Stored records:
^^^^^^^^

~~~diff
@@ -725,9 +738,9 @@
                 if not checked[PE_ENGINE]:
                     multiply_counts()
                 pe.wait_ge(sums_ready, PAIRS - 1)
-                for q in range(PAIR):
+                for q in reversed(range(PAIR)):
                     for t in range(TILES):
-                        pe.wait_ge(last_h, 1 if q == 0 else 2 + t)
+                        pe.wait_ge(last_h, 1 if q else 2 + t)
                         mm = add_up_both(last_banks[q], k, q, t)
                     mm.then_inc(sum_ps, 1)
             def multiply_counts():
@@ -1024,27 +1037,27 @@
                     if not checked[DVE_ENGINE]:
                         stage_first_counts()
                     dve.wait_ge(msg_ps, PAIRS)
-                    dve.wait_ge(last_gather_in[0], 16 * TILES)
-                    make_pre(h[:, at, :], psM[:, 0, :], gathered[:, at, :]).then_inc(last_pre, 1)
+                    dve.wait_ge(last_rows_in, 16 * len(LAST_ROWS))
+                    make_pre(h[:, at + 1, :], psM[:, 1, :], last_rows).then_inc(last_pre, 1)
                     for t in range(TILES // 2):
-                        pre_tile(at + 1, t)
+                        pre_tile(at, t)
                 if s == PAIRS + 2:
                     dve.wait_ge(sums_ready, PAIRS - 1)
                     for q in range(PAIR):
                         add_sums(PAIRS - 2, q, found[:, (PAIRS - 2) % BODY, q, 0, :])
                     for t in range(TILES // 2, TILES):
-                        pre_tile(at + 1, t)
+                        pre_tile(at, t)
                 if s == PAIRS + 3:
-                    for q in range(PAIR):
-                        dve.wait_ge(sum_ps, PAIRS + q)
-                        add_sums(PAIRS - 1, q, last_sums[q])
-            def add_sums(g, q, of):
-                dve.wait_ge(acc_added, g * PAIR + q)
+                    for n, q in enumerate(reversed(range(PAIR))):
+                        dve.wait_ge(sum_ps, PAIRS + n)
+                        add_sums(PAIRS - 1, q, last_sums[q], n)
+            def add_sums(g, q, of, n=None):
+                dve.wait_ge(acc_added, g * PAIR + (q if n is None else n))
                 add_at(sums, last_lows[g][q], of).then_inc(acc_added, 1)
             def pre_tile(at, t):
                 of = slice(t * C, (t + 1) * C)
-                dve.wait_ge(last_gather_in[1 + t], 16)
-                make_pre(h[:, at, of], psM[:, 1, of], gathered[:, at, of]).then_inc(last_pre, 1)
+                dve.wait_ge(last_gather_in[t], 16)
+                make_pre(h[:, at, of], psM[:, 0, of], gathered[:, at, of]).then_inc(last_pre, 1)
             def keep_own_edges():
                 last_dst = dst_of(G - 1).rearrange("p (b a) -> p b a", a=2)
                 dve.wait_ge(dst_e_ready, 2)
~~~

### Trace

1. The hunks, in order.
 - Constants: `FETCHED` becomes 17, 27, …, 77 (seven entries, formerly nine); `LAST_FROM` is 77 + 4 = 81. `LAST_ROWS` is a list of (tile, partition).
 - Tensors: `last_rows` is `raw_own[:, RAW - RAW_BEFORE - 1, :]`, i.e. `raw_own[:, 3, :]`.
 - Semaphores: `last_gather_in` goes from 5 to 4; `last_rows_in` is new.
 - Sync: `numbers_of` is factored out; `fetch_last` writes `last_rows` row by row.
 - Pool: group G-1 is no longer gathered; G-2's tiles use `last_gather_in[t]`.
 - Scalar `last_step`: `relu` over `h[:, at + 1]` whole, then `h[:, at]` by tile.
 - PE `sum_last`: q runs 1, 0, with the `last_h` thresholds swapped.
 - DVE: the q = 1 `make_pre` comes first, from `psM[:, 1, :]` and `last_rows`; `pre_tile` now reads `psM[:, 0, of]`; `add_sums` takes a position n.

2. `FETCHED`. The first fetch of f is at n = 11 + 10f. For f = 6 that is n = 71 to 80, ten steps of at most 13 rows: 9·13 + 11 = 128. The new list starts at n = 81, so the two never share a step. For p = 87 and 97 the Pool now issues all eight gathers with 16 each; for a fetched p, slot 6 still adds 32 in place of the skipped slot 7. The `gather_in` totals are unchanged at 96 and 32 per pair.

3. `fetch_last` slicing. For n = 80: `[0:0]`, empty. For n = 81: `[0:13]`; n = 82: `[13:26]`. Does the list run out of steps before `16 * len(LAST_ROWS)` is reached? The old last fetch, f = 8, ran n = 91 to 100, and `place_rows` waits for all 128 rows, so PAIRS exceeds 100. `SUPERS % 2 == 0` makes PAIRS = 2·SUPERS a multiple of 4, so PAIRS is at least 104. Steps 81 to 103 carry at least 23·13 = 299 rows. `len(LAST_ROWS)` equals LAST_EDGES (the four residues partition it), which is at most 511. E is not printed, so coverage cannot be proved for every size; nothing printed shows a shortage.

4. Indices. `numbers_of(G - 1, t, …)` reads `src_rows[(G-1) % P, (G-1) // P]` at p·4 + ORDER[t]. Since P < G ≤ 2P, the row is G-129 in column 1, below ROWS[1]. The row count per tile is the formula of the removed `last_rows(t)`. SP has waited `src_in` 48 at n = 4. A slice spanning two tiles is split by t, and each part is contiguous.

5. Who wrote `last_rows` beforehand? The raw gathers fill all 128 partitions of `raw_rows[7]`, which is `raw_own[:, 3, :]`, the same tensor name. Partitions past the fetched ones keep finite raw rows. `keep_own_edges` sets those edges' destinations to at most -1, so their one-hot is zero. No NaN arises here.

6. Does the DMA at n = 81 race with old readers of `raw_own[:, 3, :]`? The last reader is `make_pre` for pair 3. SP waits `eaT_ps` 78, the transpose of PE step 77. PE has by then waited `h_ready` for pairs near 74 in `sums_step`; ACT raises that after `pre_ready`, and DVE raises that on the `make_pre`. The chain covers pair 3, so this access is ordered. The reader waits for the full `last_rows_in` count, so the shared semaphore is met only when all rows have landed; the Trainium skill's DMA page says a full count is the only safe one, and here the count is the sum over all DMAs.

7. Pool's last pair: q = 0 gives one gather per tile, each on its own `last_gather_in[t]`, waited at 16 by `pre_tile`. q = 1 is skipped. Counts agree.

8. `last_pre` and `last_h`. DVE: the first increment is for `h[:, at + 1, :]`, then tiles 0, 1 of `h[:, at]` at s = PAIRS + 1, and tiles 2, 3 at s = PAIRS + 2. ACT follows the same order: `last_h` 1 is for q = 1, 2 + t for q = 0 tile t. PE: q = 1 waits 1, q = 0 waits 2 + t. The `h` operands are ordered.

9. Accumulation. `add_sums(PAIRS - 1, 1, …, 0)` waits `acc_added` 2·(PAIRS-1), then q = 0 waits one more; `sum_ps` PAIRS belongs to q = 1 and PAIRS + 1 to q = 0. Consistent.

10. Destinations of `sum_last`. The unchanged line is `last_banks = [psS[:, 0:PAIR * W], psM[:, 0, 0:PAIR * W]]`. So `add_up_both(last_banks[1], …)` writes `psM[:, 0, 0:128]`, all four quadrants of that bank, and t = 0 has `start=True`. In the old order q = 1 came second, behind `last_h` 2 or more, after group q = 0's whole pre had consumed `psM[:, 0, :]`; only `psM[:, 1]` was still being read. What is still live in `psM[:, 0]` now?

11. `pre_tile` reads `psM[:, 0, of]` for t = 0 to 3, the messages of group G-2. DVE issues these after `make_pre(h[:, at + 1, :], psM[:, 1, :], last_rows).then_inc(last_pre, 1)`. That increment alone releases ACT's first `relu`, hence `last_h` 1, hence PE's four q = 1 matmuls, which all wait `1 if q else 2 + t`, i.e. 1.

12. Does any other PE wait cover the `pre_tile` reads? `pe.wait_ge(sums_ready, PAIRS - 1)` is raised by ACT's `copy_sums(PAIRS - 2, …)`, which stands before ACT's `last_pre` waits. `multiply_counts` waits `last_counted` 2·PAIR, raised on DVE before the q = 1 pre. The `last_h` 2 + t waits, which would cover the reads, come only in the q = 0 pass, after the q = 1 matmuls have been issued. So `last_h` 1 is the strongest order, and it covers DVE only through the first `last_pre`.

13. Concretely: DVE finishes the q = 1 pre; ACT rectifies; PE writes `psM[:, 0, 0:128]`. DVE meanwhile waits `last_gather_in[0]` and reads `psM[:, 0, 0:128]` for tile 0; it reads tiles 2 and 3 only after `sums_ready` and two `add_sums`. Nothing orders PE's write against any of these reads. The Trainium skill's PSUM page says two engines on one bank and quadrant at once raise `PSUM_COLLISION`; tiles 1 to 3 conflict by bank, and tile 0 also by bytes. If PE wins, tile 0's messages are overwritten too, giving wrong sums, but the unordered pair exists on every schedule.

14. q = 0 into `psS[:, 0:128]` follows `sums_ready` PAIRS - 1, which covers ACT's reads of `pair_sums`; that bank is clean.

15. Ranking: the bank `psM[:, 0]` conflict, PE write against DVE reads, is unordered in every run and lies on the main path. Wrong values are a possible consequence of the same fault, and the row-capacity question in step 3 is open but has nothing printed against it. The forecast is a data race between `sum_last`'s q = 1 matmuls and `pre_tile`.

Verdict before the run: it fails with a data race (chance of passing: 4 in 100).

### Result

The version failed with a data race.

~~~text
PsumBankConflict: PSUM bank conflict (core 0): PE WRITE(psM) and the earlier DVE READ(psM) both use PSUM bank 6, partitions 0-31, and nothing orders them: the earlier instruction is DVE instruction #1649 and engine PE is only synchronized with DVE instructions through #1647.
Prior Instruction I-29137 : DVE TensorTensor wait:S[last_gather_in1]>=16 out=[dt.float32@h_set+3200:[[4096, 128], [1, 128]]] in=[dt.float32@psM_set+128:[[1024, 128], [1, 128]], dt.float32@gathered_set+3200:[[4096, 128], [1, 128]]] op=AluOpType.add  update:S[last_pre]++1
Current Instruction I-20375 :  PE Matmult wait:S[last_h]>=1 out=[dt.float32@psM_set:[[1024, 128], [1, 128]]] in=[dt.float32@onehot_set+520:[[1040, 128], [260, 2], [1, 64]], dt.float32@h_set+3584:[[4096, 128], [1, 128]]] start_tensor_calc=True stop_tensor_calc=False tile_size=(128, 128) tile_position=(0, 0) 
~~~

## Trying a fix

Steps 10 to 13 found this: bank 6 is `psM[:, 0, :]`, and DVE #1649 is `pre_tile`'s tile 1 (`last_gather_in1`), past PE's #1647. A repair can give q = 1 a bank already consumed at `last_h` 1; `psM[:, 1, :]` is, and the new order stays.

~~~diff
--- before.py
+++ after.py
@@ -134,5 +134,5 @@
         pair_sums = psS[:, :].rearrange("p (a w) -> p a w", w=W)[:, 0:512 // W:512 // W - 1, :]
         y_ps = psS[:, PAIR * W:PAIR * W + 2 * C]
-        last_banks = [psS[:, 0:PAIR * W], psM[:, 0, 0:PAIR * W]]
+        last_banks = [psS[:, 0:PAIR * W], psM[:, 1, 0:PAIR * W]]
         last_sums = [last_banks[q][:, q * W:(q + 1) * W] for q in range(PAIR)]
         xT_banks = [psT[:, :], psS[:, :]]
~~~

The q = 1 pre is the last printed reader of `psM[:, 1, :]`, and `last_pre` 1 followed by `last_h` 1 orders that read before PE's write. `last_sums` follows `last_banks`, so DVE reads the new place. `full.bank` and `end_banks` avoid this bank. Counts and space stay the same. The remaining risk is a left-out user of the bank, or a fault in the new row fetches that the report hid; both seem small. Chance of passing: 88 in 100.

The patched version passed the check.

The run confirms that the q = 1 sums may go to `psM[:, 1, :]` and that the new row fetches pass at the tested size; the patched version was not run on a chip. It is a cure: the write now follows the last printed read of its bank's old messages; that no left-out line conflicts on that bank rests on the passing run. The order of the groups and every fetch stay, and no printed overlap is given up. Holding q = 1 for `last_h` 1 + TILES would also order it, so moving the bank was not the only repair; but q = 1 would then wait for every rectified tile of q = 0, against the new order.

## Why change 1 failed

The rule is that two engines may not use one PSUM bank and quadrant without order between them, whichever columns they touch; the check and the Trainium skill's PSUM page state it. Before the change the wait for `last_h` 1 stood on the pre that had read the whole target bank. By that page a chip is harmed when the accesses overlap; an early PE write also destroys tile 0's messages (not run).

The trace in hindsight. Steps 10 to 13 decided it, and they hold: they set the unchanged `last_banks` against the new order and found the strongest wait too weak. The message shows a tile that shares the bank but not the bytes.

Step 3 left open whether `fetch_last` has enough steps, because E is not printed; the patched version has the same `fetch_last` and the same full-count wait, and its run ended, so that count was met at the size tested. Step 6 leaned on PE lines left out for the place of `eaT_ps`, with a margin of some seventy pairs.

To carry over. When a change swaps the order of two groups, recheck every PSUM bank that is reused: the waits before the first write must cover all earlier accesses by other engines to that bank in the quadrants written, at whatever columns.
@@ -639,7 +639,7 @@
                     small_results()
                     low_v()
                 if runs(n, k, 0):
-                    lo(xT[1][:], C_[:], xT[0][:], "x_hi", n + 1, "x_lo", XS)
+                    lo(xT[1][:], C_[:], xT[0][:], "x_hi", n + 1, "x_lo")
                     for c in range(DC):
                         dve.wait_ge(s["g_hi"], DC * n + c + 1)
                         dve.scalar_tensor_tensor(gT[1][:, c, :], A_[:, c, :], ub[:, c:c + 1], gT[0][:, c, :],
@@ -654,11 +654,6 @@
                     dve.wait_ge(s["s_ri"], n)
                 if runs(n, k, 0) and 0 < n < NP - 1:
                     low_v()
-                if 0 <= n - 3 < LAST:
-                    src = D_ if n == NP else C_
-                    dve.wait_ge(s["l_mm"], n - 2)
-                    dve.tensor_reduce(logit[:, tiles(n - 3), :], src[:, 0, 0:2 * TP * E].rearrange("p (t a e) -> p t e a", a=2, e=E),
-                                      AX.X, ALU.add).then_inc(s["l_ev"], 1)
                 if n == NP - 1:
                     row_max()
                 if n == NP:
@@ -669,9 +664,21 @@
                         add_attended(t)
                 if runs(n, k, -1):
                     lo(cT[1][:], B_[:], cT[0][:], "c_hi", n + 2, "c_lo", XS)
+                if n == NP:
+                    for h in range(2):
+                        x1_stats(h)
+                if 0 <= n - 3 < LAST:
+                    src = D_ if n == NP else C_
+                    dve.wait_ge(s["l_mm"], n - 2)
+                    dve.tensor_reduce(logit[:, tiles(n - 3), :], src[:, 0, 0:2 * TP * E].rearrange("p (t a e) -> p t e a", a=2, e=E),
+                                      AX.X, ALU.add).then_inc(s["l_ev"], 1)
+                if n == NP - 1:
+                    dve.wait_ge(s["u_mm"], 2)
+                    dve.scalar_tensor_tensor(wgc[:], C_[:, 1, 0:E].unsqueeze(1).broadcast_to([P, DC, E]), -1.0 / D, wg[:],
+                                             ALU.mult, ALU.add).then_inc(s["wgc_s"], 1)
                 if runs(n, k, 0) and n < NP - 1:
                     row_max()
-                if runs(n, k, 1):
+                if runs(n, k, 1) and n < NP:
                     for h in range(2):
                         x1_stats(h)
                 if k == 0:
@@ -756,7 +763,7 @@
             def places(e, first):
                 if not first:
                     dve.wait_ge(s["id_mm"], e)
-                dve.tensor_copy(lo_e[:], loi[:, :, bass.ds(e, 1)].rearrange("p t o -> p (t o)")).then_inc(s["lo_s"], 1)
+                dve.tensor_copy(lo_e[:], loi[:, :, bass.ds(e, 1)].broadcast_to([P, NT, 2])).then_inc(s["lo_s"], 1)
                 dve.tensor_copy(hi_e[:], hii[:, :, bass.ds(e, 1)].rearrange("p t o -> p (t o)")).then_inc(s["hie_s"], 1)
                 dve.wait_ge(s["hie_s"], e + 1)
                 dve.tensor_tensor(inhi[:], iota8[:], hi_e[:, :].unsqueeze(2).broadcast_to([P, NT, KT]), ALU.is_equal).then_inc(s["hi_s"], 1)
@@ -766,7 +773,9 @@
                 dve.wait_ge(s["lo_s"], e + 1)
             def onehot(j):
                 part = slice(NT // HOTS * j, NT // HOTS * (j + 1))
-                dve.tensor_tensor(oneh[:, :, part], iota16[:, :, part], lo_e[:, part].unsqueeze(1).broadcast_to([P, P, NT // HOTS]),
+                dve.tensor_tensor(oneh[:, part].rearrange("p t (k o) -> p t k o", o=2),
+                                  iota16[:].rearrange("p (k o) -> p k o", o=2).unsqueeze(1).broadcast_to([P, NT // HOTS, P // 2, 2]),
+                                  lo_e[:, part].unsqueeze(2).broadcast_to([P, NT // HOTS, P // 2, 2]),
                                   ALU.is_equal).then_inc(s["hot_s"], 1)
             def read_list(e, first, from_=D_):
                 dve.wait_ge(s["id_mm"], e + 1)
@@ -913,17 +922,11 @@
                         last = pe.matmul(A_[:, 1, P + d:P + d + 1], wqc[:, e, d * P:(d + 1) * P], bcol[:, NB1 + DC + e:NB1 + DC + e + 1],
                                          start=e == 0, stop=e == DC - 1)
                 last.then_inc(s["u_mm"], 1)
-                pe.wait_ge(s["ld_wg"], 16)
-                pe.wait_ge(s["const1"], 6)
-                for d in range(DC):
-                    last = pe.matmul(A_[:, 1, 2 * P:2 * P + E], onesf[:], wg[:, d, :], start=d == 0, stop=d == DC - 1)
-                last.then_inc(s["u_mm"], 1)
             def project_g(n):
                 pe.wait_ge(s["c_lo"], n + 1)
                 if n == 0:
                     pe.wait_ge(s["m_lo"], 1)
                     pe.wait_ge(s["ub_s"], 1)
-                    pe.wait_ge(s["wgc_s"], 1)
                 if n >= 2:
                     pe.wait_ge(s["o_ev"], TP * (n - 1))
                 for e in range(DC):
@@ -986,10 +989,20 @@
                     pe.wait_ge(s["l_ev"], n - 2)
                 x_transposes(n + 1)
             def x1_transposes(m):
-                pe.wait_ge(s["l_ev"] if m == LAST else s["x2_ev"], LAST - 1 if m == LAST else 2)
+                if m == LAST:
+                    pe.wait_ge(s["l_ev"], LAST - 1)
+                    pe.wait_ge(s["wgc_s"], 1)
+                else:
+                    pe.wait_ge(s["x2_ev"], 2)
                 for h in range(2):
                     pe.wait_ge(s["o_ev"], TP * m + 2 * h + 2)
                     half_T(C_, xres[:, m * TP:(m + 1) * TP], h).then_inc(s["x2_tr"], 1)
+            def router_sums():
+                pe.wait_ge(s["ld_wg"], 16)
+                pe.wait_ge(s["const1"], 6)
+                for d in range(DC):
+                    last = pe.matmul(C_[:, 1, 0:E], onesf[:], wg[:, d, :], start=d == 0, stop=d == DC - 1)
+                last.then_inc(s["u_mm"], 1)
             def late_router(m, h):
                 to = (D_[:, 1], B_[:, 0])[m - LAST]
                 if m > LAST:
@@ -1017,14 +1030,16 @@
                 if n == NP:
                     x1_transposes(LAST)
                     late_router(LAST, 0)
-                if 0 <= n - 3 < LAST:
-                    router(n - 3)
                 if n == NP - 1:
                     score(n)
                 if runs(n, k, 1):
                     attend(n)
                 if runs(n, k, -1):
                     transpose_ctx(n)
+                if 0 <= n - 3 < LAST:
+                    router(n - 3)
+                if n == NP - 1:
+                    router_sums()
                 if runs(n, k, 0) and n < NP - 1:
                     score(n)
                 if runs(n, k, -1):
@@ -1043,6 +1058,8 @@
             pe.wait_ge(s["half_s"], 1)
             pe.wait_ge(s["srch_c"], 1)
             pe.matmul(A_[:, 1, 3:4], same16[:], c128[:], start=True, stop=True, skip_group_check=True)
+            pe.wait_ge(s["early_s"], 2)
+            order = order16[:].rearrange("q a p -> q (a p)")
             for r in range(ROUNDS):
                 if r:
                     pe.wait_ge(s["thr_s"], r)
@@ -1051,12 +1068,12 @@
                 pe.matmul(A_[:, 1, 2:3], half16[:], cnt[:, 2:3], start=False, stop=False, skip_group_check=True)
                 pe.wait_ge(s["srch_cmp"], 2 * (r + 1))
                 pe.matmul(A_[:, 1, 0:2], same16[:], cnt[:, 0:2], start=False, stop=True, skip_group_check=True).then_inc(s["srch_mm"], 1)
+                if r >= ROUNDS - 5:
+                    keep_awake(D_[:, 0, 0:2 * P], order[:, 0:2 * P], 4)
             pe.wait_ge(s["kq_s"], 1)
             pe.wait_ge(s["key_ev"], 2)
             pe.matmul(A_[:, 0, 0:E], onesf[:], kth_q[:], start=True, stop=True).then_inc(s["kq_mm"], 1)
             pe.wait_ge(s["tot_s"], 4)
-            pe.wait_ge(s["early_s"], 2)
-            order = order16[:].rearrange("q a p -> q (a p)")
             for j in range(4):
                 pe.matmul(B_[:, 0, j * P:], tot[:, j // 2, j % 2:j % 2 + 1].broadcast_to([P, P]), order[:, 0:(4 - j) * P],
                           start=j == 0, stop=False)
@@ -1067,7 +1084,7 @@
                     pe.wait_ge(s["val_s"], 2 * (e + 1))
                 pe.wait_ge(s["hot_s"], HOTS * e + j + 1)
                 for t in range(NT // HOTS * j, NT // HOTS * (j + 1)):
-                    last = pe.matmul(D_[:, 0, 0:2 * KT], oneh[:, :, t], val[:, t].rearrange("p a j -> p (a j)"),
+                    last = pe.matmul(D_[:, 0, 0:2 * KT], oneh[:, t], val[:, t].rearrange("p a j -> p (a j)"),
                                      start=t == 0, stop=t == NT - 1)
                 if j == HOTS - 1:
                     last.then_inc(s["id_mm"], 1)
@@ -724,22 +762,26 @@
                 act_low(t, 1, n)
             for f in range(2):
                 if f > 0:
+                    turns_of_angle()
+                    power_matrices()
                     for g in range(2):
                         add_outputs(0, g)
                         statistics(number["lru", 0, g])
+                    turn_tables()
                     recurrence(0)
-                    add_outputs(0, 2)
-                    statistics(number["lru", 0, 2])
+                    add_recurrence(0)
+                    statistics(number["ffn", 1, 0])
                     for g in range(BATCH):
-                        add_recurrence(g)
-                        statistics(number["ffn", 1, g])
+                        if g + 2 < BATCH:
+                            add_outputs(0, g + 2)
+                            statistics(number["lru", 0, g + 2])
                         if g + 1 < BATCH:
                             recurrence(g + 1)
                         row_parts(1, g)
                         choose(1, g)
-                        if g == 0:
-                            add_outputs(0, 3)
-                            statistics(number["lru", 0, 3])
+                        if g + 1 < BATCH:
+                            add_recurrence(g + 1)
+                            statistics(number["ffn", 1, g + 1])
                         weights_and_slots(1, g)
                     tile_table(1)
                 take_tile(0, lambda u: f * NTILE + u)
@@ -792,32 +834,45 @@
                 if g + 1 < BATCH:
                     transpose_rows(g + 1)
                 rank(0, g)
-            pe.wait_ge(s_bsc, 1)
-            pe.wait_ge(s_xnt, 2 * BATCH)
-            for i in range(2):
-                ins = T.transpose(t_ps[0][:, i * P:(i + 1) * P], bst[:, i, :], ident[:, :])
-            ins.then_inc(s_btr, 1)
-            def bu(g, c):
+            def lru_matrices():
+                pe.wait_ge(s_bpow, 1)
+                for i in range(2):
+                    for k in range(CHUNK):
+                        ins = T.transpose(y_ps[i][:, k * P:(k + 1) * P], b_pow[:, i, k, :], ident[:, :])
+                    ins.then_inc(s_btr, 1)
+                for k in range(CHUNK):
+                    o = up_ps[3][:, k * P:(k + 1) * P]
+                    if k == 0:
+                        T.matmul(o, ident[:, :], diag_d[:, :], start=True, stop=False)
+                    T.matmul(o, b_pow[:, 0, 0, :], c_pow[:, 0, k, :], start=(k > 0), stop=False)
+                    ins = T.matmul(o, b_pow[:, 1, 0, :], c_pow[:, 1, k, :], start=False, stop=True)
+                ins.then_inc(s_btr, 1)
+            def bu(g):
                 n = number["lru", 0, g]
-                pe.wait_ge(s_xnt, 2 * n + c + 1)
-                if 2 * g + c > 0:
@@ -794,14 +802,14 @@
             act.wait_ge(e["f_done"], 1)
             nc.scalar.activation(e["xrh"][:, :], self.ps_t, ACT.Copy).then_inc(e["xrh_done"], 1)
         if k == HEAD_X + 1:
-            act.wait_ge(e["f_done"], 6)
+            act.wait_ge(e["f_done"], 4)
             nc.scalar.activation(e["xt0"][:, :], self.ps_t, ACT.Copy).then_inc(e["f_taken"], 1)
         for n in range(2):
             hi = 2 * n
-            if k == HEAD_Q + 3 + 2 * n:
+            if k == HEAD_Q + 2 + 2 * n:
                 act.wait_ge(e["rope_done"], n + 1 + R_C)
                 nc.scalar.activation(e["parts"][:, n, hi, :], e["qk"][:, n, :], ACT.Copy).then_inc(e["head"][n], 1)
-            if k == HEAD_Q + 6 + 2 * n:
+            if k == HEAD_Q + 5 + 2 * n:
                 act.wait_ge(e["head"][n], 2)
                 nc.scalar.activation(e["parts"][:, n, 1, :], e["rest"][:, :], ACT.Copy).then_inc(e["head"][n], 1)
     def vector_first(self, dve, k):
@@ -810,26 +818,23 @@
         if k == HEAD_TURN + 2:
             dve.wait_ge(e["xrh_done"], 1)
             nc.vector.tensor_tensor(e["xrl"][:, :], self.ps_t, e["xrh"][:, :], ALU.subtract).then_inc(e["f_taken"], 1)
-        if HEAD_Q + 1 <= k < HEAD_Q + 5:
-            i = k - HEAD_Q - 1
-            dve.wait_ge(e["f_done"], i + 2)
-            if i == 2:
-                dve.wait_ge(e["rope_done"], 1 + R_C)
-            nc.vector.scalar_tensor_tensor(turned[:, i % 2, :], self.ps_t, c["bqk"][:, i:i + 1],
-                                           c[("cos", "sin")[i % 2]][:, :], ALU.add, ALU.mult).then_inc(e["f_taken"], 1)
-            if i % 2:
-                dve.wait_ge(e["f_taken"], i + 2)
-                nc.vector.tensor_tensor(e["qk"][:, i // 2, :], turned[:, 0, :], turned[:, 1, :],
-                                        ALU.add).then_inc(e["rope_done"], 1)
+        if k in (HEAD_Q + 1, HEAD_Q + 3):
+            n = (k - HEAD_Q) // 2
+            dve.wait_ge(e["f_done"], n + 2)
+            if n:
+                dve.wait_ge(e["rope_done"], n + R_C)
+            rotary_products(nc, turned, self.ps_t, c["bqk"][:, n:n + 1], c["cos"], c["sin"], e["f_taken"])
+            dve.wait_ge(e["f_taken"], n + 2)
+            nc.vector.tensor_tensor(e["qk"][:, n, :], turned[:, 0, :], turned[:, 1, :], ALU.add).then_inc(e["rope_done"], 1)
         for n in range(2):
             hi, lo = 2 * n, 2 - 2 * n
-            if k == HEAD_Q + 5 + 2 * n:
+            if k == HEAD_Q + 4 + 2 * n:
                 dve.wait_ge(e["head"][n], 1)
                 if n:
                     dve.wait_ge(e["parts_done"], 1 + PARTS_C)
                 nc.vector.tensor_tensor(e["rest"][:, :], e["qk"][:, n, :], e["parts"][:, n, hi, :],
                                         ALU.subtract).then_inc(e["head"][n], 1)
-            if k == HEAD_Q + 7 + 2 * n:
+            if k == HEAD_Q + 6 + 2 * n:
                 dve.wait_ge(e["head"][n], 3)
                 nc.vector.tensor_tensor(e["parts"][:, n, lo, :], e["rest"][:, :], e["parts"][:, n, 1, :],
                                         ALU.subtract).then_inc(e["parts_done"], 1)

^^^^^^^^

Aim of the exercise.
Each line in the data that holds the string "skipped" should be found and copied.

Solution below.
2. `FETCHED`. The first fetch of f is at n = 11 + 10f. For f = 6 that is n = 71 to 80, ten steps of at most 13 rows: 9·13 + 11 = 128. The new list starts at n = 81, so the two never share a step. For p = 87 and 97 the Pool now issues all eight gathers with 16 each; for a fetched p, slot 6 still adds 32 in place of the skipped slot 7. The `gather_in` totals are unchanged at 96 and 32 per pair.
7. Pool's last pair: q = 0 gives one gather per tile, each on its own `last_gather_in[t]`, waited at 16 by `pre_tile`. q = 1 is skipped. Counts agree.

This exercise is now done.